REQUEST FOR REIMBURSEMENT INSTRUCTIONS
Please complete the Request for Reimbursement Form in its entirety, use our secure on-line portal, or our SABCFLEX mobile app for smart phones, to submit your claim. Incomplete forms will delay the processing of your request. Expense’s that incur in separate plan years must be accompanied by a separate request form. All expenses must have INCURRED (date services provided, not paid) within your plans coverage period and after your effective date in the plan. Add all receipts and write the amount in the appropriate space. If faxing or mailing please Copy all smaller receipts onto an 8.5 x 11 sheet of paper for scanning purposes. Do not complete separate forms for each receipt, statements, and/or insurance explanation of benefits, only for separate Plan Years.
With SABC’s express service, requests may be faxed, mailed, submitted securely online, mobile app or you may bring them to our office. Checks are processed between 8am-4pm. All mailed requests will processed the day it is received. In normal circumstances, faxed or emailed claims, received after 2pm, will be processed the following business day. Claims may be delayed if it is not legible or if further information is needed.
DEPENDENT CARE(DC): All DC receipts must have the following information: Care providers tax identification number or social security number, child(ren) name, date of birth, and/or age, amount of expense and date of service, not date paid. Note: Book, activity feeds, and meals not included in tuition, overnight camps and other incidental fees, ARE NOT REIMBURSABLE.
UNREIMBURSED MEDICAL(URM): All URM receipts must have the following information: A medical provider’s name & address, date of service (not date paid), type of service/expense and cost of expense(s). NOTE: Statements with a Balance Forward or Previous Balance that do not include the date and type of service are NOT REIMBURSABLE.

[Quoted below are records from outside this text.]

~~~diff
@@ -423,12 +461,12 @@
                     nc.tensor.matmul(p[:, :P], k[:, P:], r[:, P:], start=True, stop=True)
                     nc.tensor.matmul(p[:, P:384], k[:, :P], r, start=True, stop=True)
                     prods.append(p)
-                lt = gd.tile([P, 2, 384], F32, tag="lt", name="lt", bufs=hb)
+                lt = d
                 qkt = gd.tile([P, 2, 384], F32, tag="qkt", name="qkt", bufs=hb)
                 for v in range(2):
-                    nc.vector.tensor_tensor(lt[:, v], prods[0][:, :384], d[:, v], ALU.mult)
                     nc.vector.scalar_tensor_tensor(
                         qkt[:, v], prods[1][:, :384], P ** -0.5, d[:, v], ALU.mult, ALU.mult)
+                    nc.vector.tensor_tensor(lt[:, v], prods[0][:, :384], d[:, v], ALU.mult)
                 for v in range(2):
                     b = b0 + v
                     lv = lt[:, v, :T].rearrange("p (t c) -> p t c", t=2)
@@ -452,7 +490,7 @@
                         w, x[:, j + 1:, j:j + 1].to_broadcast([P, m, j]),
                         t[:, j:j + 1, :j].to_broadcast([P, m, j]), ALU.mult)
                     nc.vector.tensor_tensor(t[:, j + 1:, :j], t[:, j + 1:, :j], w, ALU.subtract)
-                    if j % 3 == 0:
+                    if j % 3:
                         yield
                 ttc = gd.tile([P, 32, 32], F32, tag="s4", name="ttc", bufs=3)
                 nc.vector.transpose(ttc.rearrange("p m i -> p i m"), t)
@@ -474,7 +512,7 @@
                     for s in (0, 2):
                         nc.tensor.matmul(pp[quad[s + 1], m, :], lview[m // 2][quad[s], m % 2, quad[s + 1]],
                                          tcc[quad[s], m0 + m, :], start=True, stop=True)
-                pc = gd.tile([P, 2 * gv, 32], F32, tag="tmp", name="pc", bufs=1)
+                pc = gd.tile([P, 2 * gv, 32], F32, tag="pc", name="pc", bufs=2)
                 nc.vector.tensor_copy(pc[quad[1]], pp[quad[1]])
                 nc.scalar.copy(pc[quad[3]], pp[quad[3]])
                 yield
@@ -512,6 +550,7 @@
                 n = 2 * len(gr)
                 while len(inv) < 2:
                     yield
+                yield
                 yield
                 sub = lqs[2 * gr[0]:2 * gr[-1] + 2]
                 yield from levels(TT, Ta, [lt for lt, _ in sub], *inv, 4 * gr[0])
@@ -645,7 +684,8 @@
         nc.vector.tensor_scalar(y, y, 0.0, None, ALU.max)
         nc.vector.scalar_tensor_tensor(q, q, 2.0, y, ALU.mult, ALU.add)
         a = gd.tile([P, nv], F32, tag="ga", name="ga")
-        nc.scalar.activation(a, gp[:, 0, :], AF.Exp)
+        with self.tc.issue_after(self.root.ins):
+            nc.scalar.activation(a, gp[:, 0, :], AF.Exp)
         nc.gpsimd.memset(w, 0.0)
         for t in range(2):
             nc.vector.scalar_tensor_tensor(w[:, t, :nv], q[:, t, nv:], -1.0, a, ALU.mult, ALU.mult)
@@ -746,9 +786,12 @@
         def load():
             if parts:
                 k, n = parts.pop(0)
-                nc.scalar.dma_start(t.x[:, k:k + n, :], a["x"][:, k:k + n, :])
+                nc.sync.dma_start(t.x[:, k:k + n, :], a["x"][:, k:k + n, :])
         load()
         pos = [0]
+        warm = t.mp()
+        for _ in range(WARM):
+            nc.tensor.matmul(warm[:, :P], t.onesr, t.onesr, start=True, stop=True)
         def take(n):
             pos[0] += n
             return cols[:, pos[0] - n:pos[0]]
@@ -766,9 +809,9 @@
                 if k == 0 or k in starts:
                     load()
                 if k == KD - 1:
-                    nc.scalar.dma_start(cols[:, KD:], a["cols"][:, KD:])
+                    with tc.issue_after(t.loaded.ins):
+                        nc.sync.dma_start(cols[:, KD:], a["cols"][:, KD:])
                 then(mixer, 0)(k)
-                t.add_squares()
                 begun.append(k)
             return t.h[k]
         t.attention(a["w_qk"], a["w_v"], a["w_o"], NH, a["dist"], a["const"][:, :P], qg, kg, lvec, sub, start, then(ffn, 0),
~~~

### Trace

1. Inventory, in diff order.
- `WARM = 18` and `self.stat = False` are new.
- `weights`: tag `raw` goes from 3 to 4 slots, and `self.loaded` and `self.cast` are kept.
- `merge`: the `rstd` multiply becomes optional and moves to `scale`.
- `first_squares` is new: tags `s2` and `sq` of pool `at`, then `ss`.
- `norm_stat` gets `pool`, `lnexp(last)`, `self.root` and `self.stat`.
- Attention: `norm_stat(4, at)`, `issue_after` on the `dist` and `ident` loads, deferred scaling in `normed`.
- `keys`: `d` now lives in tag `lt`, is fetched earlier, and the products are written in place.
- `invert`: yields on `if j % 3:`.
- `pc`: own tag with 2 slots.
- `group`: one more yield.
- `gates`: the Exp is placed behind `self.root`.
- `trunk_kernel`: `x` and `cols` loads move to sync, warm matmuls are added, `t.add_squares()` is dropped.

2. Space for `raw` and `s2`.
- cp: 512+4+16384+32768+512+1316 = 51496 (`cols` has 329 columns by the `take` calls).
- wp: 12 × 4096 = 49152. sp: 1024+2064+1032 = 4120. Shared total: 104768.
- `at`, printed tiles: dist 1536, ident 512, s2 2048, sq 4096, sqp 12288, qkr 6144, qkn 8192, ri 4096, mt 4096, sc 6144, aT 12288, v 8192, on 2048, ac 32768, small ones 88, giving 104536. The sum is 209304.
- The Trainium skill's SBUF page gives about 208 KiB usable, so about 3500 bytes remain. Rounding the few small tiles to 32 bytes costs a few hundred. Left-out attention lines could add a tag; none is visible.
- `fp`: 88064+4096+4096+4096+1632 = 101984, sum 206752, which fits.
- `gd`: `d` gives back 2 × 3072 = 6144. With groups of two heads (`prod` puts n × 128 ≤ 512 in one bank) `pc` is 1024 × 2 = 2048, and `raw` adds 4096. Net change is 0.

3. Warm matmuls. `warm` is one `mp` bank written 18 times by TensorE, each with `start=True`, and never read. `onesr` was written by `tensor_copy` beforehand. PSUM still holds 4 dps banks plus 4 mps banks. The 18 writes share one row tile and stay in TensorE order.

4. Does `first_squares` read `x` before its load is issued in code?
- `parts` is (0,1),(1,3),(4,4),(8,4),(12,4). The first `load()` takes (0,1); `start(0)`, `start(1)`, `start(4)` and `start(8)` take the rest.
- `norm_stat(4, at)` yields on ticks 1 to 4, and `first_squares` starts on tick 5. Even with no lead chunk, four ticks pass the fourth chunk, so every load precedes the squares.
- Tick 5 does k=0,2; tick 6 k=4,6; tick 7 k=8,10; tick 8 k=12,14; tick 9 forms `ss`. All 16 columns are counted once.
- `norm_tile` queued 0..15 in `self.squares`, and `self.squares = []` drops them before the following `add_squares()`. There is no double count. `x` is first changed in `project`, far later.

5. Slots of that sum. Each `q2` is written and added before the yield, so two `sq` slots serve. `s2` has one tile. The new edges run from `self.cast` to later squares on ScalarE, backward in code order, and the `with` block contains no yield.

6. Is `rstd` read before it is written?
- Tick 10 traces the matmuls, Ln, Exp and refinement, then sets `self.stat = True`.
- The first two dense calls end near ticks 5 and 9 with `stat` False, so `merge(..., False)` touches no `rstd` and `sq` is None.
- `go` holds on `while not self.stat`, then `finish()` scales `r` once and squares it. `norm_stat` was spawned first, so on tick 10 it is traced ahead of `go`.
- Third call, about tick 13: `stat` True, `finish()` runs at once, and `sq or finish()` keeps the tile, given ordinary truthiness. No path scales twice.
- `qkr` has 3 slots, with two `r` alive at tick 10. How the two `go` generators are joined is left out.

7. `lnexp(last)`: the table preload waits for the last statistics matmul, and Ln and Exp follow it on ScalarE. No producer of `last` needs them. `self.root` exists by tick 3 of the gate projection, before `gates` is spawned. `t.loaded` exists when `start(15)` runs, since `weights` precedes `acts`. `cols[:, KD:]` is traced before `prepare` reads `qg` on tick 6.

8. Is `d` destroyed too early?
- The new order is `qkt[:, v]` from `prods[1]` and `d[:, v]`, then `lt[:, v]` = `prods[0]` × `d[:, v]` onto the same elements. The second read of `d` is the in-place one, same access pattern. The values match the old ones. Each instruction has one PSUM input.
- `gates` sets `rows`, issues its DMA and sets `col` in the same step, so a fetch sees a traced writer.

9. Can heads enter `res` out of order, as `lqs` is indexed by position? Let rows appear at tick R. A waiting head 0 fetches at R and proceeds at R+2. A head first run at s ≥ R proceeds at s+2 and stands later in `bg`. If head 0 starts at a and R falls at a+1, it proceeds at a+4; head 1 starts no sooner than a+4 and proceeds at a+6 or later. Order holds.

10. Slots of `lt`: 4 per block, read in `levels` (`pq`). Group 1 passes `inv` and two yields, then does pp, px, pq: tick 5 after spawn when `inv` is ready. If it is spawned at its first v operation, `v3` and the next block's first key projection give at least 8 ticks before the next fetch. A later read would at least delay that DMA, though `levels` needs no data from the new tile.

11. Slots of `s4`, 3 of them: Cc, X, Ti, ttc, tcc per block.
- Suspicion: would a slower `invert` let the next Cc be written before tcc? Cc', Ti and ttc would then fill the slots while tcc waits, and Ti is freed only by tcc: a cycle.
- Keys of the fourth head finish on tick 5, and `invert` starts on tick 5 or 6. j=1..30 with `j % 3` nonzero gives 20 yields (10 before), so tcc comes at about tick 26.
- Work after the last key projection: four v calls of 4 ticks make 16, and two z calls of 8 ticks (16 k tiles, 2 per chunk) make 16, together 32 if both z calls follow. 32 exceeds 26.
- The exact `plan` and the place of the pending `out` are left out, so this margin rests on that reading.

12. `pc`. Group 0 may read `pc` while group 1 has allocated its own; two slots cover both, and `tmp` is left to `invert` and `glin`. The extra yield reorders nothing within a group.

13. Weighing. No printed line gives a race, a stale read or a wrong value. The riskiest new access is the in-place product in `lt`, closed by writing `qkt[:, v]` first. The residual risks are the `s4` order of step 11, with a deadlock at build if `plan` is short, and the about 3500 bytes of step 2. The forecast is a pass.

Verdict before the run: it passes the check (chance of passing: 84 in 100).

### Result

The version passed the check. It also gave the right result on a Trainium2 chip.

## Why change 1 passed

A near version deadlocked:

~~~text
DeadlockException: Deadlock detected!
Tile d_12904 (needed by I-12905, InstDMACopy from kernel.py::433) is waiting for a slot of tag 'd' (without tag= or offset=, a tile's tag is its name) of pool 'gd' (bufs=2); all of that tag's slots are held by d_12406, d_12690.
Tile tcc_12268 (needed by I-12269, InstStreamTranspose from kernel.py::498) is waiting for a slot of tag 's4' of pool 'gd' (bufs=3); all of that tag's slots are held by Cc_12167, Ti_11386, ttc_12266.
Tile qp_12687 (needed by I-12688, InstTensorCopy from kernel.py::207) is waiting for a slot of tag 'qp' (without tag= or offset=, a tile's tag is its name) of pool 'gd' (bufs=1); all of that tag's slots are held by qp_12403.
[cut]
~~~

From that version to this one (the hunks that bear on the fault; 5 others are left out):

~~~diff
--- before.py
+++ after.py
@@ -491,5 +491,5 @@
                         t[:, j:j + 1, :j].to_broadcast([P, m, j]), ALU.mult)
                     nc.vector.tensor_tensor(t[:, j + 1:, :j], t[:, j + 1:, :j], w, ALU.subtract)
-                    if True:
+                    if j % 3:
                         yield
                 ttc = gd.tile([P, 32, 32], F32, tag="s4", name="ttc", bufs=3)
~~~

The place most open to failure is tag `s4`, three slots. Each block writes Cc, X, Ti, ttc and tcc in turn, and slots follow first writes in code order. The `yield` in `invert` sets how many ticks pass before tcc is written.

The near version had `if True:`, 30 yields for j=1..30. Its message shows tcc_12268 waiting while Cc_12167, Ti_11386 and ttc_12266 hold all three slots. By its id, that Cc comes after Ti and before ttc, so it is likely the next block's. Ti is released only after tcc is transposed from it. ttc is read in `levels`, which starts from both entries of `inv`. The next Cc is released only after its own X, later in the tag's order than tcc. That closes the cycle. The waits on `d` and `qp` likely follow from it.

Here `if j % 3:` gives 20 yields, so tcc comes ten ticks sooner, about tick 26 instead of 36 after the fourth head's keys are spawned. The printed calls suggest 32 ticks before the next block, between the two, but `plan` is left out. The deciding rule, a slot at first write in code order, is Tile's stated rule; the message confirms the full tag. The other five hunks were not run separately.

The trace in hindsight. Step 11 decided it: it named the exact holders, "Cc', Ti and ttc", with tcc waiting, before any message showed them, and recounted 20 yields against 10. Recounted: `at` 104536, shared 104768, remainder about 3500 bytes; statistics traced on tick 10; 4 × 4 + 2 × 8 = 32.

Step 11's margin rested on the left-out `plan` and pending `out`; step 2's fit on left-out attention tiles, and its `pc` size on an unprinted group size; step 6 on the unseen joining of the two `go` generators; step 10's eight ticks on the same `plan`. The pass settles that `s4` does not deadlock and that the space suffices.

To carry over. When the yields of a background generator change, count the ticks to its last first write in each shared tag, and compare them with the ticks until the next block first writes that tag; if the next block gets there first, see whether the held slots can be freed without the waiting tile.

Medical expenses must have patients name. Prescription drugs must include the name of the drug and RX number on the receipt, along with the information indicated above.
IMPORTANT: All claims must be filed with your insurance carrier first. To claim your expenses, an Explanation of Benefits from your insurance carrier is preferred and may be required. The amount you pay your provider at the time of service is not necessarily the amount you will ultimately owe. Your insurance carrier will reduce your out of pocket cost, through network discounts and other predetermined agreements, and a credit will appear on your account.
All documentation must originate from a third party provider.
HEALTH REIMBURSEMENT ARRANGEMENT(HRA): If you are claiming expenses under your employers HRA, you must submit a copy of your Explanation of Benefits (EOB), provided by your insurance carrier and complete the claim form, provided by your employer. If your plan allows for reimbursement of dental or vision, your receipts must be in the form of an EOB, or contain the following information; Date of Service, Medical Providers name and address, type of service and cost of service after insurance, if applicable.
IMPORTANT: You can only be reimbursed for out of pocket expenses once. If your out of pocket expenses have been reimbursed by one type of arrangement (i.e. HRA or HSA) they can not be reimbursed by any other type of arrangement (i.e. URM). Your plan may specify which spending arrangement must pay first. Please refer to your summary plan description (SPD) for further information. If you and/or spouse or dependents are covered by a Health Savings Account (HSA), coverage under your (URM) will be restricted to dental and vision.
If reimbursed by check, claims must exceed $15.00 before reimbursement will be made. Final claims less than $15.00 and more than $1.00 will be reimbursed at the end of the plan year. Only eligible expenses, not reimbursable by insurance and/or any other third party, are reimbursable through other arrangements.